I'm looking for the absolute fastest way

to count the nr of bits that are set to "1" ...

<http://groups.google.com/groups?selm=602%40shrike.AUSTIN.LOCKHEED.COM>

Someone reformatted at least some of the code in that, so here is

bct.c (nonportabilities and all).

#ifndef lint

static char rcsid[] = "$Id: bct.c,v 1.5 90/10/13 08:44:12 chris Exp $";

#endif

/*

* bct - bitcount timing

*

* Runs a bunch of different functions-to-count-bits-in-a-longword

* (many assume 32 bits per long) with a timer around each loop, and

* tries to calcuate the time used.

*/

#include <stdio.h>

#include <sys/types.h>

#ifdef FD_SETSIZE

# define USE_GETRUSAGE

# include <sys/time.h>

# include <sys/resource.h>

#else

# include <sys/times.h>

#endif

#define SIZEOF(a) (sizeof(a)/sizeof(a[0]))

/*

* This function is used to calibrate the timing mechanism.

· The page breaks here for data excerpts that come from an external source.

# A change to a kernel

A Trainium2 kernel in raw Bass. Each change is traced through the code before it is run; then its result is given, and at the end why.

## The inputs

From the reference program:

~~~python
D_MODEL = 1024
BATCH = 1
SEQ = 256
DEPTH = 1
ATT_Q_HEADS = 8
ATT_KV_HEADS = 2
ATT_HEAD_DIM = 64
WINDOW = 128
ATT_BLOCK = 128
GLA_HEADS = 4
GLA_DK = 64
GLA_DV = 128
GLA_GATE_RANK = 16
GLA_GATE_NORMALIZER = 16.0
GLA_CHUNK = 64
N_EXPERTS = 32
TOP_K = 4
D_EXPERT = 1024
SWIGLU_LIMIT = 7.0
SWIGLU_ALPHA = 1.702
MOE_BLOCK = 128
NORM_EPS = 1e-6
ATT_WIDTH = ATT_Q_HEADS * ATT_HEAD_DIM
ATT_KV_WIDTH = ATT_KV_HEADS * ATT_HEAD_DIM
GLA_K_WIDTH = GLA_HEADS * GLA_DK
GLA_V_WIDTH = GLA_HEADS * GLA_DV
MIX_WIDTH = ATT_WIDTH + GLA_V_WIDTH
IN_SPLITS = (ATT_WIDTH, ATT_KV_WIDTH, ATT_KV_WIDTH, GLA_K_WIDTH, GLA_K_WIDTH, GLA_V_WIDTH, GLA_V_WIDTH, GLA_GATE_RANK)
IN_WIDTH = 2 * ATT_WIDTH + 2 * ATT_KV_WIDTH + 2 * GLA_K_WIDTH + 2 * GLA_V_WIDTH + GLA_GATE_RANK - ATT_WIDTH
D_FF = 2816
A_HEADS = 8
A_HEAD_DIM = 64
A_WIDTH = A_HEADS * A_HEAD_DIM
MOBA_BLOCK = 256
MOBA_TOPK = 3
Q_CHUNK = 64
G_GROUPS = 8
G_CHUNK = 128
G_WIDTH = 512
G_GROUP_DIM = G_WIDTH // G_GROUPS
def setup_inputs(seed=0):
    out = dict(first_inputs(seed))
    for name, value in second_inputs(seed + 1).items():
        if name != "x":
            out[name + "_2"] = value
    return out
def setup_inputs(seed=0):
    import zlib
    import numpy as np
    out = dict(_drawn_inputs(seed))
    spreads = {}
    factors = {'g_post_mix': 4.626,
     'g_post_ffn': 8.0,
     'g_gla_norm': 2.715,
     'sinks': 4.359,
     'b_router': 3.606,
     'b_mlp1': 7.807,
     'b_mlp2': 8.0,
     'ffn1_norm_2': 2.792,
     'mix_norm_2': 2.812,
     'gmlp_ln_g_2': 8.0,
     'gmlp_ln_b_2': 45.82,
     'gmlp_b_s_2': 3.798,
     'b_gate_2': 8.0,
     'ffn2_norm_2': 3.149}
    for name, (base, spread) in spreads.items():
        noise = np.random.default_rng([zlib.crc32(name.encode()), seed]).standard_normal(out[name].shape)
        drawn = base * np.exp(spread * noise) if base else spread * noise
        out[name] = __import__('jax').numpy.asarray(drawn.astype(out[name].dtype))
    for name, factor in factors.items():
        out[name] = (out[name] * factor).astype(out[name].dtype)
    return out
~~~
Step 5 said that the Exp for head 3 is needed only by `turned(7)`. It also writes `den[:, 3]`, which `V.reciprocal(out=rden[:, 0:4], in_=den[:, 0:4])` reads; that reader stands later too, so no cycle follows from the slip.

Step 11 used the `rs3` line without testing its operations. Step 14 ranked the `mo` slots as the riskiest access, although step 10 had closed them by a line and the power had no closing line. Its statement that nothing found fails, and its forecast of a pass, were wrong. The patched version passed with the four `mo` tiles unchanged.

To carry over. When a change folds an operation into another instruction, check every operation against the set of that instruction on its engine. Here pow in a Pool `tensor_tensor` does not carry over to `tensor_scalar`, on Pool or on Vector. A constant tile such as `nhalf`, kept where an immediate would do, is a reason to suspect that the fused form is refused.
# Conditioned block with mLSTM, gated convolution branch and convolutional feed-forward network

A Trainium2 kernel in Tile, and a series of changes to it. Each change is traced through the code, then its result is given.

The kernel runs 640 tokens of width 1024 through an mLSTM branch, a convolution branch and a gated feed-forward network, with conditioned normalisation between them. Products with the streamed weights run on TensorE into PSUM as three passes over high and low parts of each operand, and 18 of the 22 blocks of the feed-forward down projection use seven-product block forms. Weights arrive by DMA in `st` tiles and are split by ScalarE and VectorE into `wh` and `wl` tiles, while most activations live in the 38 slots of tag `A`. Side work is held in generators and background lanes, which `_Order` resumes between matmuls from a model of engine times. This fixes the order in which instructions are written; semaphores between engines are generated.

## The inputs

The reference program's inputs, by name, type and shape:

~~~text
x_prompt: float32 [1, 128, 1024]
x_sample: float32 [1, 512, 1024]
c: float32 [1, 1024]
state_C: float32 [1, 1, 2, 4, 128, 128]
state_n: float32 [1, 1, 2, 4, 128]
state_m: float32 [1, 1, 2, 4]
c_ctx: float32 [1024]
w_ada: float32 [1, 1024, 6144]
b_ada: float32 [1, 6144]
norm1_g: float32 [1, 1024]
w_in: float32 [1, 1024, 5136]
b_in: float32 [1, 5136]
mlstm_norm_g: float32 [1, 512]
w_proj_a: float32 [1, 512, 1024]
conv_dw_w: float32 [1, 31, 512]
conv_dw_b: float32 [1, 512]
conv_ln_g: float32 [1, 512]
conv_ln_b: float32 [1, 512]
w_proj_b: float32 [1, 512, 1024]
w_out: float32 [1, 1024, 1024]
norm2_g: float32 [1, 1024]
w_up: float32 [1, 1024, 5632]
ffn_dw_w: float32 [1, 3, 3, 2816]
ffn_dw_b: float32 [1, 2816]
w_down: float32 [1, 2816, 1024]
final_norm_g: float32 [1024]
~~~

* This way we can subtract the loop and call overheads.

*/

int

calibrate(n)

register unsigned long n;

{

return 0;

}

/*

* This function counts the number of bits in a long.

* It is limited to 63 bit longs, but a minor mod can cope with 511 bits.

*

* It is so magic, an explanation is required:

* Consider a 3 bit number as being

* 4a+2b+c

* if we shift it right 1 bit, we have

* 2a+b

* subtracting this from the original gives

* 2a+b+c

* if we shift the original 2 bits right we get

* a

* and so with another subtraction we have

* a+b+c

* which is the number of bits in the original number.

* Suitable masking allows the sums of the octal digits in a

* 32 bit number to appear in each octal digit. This isn't much help

* unless we can get all of them summed together.

* This can be done by modulo arithmetic (sum the digits in a number by molulo

* the base of the number minus one) the old "casting out nines" trick they

* taught in school before calculators were invented.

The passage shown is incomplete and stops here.